Mas o Alexandre disse que o bom mesmo é amar alguns escritores. Ir à guerra com eles por amor (ou pelos interesses comuns necessários para que se ame alguém). Acabo de descobrir que Lima Barreto era anarco-sindicalista, de que discordo, mas que era, por isso, contra o serviço militar obrigatório, o patriotismo e contra o falso movimento feminista. Eu iria à guerra por isso. Eu iria à guerra com Lima Barreto. Mas eu não o amo. Depois eu travaria outra guerra contra o anarco-sindicalismo e talvez assinasse o alvará permitindo que matassem Lima Barreto (porque a minha guerra é burocrática, nela só morrem aqueles que eu permitir, porque, repare, essa guerra está só na minha imaginação e não quero sujar minha imaginação com sangue demais. Além disso, acho justo matar Lima Barreto hoje, porque ele está morto já há algum tempo e não ia sentir falta de sua vida). Também iria à guerra com Mencken, dessa vez até o fim (triunfante).
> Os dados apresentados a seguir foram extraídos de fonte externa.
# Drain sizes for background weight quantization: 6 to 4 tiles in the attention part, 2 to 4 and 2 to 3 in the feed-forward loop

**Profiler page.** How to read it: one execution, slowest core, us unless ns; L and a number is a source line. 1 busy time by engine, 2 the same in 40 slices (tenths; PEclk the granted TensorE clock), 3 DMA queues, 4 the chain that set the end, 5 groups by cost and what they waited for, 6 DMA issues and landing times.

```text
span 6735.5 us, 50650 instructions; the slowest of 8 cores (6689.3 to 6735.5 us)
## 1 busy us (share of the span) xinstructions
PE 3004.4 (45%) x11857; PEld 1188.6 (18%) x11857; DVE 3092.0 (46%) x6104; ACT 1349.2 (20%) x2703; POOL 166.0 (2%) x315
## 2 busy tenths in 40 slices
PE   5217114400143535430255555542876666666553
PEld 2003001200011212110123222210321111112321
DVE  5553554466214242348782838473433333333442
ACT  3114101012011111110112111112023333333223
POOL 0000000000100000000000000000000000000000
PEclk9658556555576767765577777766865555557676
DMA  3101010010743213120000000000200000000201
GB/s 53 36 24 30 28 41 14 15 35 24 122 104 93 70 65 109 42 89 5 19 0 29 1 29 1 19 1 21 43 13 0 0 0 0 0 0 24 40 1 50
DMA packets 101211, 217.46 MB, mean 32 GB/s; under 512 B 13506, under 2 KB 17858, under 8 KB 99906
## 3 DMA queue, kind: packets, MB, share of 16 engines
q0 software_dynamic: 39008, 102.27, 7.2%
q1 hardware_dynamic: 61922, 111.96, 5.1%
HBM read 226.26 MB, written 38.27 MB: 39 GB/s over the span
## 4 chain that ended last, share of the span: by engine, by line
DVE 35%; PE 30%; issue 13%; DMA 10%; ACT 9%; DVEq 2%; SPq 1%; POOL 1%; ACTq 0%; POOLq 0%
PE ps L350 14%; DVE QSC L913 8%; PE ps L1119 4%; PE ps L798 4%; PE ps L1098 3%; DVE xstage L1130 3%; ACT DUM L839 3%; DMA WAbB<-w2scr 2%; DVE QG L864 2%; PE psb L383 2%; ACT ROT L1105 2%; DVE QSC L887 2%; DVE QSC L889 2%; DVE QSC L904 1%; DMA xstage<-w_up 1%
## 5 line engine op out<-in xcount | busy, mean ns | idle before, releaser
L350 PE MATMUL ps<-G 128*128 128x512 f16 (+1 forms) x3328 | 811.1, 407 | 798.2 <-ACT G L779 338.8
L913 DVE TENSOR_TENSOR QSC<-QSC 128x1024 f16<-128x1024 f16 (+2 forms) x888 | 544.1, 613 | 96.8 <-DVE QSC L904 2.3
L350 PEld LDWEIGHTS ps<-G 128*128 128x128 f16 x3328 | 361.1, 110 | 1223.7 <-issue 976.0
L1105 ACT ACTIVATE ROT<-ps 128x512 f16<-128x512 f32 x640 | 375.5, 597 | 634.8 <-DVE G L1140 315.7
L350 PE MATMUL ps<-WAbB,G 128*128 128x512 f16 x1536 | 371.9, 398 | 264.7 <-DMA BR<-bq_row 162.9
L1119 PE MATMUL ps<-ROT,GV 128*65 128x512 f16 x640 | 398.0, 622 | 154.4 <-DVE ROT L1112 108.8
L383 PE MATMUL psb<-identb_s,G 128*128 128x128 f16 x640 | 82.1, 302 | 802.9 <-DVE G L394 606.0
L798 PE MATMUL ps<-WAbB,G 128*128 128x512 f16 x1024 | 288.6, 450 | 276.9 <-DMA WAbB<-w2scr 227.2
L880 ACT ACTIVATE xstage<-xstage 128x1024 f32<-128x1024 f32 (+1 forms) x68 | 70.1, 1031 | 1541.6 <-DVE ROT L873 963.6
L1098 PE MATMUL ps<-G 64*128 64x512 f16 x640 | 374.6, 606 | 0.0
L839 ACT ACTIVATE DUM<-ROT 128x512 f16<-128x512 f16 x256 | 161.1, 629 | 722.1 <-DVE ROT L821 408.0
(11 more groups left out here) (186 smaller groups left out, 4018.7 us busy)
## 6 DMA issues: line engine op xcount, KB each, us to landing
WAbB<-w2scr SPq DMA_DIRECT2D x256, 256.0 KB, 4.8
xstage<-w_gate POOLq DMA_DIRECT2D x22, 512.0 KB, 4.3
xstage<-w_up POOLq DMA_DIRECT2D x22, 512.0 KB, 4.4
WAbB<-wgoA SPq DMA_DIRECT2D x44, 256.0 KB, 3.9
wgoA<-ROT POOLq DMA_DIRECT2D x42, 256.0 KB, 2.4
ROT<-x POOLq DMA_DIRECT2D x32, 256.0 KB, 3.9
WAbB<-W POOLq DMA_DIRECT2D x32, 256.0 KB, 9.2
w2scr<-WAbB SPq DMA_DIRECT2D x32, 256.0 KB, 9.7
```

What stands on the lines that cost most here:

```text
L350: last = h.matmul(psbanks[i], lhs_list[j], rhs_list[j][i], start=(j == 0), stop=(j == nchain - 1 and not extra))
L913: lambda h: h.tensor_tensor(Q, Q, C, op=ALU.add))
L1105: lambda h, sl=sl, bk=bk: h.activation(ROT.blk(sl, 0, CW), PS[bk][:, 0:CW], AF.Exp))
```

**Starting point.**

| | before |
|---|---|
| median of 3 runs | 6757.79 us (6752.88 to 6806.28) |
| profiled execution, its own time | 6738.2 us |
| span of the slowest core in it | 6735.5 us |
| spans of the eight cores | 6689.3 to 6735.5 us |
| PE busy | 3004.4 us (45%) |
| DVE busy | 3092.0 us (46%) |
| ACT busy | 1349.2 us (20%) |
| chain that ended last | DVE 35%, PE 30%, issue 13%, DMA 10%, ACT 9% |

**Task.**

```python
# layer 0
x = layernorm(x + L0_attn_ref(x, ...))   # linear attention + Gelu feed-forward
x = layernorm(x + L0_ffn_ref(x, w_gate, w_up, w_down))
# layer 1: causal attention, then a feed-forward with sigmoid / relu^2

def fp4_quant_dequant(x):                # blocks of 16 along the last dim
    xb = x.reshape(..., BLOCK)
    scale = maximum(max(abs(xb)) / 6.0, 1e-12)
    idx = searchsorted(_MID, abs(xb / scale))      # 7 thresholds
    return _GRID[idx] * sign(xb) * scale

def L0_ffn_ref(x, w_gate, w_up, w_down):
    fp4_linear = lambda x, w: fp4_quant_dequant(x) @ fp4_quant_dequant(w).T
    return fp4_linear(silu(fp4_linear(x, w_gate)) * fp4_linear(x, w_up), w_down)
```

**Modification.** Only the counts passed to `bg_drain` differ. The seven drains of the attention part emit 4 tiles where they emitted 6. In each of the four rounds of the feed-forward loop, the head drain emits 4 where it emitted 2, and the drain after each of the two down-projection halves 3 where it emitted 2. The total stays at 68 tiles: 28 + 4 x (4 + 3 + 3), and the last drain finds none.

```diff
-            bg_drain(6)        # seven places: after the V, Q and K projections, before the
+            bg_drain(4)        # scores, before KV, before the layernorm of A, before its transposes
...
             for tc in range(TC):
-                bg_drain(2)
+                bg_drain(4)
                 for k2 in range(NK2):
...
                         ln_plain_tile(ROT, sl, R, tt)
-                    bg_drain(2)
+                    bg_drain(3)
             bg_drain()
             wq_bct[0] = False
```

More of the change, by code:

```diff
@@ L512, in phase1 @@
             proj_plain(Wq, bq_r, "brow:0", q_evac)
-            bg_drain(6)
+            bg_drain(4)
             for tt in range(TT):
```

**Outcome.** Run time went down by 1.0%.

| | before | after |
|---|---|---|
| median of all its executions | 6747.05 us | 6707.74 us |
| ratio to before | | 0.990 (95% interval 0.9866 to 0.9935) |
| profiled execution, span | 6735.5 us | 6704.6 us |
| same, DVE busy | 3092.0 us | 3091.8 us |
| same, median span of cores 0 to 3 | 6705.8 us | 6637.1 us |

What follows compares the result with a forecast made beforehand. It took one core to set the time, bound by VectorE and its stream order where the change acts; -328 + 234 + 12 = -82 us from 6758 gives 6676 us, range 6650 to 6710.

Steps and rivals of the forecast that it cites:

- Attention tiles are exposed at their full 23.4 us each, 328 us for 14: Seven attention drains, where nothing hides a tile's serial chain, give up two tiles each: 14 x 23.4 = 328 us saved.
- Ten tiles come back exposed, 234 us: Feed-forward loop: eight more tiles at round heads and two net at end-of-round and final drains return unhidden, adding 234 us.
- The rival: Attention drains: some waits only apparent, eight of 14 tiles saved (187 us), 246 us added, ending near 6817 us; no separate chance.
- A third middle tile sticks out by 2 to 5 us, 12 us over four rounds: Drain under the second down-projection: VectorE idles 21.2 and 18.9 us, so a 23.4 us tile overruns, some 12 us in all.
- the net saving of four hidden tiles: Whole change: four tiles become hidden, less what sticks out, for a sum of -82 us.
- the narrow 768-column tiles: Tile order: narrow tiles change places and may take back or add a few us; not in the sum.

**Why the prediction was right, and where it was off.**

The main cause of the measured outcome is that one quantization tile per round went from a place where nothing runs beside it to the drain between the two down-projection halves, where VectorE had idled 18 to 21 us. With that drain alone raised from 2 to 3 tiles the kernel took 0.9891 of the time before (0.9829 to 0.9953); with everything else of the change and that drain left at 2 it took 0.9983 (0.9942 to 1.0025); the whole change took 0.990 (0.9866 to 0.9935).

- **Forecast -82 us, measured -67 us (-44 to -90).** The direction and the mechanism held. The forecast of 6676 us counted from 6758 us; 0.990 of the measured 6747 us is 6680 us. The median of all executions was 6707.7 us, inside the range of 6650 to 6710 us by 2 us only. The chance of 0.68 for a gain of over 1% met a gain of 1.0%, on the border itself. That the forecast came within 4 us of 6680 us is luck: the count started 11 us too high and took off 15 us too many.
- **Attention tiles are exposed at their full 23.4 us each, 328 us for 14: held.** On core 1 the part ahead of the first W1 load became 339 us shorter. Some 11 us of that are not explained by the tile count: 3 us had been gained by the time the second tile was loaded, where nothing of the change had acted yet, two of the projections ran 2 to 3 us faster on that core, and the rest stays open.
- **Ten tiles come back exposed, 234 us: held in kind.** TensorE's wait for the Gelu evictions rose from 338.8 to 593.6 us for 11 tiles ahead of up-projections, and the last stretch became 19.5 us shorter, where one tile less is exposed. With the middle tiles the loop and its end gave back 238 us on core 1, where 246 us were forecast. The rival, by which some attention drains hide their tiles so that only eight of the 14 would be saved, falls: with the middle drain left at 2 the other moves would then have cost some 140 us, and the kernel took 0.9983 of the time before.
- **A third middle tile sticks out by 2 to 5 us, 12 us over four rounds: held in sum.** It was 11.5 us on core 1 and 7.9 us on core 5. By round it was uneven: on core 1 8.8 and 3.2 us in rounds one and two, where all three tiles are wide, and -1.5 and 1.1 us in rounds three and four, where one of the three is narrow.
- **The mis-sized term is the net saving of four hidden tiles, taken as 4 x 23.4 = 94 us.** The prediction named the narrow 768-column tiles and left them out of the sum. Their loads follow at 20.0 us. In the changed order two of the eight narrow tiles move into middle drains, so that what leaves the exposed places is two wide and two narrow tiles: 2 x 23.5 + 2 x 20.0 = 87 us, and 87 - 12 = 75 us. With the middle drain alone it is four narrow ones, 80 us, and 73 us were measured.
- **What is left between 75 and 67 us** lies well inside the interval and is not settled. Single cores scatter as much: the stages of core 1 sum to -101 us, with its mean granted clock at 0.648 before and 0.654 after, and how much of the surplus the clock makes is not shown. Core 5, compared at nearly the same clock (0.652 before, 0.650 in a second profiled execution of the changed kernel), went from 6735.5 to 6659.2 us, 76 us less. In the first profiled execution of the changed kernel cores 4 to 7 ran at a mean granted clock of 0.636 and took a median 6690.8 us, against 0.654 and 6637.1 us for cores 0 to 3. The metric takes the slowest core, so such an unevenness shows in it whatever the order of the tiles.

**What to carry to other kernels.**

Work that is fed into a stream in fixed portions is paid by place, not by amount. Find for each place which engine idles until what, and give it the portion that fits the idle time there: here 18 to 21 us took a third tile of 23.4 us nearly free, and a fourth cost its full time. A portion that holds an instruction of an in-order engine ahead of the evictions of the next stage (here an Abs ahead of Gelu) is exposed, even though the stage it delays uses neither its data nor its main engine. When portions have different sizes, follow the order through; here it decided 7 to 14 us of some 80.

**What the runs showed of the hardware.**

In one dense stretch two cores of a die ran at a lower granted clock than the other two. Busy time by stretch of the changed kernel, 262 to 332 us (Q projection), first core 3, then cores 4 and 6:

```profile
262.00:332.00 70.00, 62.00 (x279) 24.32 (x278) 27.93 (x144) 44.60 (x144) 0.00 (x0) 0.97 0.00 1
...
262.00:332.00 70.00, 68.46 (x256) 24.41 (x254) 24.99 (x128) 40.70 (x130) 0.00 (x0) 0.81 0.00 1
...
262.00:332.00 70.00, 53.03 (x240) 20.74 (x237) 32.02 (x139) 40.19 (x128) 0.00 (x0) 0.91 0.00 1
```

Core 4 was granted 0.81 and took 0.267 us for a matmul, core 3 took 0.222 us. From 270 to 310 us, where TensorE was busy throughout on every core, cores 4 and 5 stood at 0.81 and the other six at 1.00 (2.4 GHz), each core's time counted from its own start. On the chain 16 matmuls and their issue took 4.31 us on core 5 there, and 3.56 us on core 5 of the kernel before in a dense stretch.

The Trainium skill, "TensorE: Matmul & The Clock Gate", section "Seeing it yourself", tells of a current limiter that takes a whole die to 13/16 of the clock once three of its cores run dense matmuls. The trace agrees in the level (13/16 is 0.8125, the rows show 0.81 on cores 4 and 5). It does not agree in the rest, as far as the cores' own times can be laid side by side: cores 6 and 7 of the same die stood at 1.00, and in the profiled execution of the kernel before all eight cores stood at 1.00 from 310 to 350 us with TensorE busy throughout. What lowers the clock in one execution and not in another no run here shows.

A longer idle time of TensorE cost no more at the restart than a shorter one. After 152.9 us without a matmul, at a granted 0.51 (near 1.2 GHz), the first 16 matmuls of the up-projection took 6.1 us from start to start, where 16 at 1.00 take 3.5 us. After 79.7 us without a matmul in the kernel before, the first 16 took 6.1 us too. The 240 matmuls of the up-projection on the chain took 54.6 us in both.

Mas, veja bem, ir à guerra é arriscado, e o fato de eu ir à guerra ao lado de alguém não significa que eu esteja disposto a morrer por ideais. Eu iria, sim, à guerra, mas seria encarregado de coisas menores. Assinaria os papéis que me pedissem, mas não empunharia uma arma, mesmo sabendo que eu não morreria se não assinasse papéis pedindo isso, porque as armas são pesadas e deve cansar andar pelo front procurando e mirando nos inimigos. Eu não seria um herói? A guerra é minha, a imaginação é minha e nela um herói é qualquer um que assine papéis permitindo que matem pessoas. E só quem tem esse poder sou eu.

P.s.: Tem um escritor anarco-individualista que quero ler, Campos de Carvalho, por causa desta resenha do Púcaro Búlgaro. Provavelmente eu o levaria para a guerra comigo.